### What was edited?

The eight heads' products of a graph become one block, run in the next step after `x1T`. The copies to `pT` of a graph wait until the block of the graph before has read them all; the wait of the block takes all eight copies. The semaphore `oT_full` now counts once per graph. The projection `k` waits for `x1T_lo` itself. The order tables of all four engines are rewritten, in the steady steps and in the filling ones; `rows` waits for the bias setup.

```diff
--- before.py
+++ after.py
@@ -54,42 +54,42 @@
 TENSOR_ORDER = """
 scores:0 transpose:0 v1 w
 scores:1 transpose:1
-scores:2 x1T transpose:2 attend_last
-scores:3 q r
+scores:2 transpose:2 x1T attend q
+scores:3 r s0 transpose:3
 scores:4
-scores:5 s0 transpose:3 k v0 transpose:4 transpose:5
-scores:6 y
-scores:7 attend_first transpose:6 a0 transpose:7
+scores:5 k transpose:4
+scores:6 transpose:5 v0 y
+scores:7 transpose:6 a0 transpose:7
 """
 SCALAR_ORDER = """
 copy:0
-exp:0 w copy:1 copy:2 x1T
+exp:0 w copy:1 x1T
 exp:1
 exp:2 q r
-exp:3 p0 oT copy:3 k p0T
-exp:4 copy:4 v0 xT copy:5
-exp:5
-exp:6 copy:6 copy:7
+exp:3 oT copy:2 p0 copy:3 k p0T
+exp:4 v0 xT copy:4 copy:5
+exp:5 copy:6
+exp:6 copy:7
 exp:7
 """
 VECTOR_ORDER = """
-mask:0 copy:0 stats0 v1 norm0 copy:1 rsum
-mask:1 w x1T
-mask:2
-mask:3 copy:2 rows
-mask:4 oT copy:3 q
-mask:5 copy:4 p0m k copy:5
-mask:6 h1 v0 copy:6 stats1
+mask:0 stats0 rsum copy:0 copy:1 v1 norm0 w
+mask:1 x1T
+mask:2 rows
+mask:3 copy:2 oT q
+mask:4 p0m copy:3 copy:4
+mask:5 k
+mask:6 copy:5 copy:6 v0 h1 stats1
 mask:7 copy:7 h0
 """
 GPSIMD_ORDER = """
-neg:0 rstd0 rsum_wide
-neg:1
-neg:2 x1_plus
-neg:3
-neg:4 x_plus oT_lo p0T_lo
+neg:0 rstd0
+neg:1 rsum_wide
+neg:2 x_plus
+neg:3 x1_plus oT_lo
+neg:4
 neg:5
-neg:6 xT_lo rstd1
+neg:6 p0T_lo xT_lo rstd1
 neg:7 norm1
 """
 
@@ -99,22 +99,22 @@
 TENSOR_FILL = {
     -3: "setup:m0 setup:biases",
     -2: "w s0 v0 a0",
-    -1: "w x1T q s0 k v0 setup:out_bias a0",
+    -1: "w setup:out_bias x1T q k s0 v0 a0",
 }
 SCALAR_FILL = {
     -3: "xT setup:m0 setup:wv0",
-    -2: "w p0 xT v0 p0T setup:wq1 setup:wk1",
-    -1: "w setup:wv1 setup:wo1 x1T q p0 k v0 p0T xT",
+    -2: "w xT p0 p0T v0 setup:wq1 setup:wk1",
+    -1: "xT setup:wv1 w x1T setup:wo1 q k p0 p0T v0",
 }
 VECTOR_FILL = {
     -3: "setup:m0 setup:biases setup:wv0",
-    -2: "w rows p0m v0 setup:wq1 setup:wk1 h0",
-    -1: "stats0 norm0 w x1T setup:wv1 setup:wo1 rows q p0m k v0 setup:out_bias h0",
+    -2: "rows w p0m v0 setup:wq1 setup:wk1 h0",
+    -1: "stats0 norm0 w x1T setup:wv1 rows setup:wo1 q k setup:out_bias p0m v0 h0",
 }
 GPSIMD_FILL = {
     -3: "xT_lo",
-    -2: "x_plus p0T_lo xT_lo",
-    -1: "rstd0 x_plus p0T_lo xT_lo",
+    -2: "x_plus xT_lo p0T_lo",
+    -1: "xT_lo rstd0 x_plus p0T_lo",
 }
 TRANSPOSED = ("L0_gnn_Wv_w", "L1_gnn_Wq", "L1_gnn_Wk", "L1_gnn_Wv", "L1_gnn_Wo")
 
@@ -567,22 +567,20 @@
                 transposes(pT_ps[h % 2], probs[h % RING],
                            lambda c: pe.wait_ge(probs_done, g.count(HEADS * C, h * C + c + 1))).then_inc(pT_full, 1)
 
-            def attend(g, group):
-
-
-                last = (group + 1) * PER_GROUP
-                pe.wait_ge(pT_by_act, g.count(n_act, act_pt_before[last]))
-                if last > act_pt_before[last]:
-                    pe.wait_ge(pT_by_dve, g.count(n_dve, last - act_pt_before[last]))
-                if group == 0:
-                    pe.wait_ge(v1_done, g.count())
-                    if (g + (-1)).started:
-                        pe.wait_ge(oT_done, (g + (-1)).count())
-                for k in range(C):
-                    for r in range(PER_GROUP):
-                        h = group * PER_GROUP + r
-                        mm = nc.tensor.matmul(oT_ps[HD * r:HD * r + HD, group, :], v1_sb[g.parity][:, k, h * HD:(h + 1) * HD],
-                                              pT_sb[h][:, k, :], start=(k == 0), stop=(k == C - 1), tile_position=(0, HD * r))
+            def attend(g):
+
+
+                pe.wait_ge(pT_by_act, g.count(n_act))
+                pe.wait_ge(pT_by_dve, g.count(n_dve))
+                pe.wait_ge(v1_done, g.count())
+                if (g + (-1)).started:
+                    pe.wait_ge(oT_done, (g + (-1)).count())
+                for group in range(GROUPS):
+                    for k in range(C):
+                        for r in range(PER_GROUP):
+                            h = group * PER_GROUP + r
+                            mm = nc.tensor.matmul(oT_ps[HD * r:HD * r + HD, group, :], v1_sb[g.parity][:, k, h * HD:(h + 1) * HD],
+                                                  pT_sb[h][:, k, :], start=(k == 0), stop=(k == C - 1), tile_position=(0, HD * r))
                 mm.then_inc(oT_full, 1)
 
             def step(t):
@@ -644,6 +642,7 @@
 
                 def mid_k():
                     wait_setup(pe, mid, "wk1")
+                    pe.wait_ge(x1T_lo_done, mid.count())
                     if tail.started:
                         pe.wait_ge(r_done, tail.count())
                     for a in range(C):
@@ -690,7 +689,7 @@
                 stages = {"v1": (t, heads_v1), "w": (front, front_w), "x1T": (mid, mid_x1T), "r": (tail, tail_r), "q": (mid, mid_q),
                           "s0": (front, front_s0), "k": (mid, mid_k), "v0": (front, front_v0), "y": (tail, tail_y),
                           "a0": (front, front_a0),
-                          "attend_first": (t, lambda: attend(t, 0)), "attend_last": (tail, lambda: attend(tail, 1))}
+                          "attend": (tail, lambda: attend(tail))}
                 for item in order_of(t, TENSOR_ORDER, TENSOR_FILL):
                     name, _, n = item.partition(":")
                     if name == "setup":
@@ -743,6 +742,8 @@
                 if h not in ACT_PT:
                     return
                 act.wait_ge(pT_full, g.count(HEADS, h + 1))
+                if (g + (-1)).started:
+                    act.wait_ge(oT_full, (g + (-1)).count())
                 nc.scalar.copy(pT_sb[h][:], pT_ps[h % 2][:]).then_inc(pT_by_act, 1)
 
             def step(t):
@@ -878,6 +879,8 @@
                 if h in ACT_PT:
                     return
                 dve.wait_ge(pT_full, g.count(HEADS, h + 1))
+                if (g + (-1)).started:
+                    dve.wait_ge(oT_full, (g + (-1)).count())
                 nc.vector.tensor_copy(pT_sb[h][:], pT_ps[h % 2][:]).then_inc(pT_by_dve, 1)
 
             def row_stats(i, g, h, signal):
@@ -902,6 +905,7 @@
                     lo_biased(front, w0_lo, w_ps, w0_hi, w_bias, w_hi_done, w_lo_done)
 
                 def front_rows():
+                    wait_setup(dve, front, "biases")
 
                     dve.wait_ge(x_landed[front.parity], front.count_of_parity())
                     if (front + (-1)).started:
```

::::::

[The task]
Your answer should be a single number: the count of lines in the entries that contain "matmul".

[Exercise answer]
2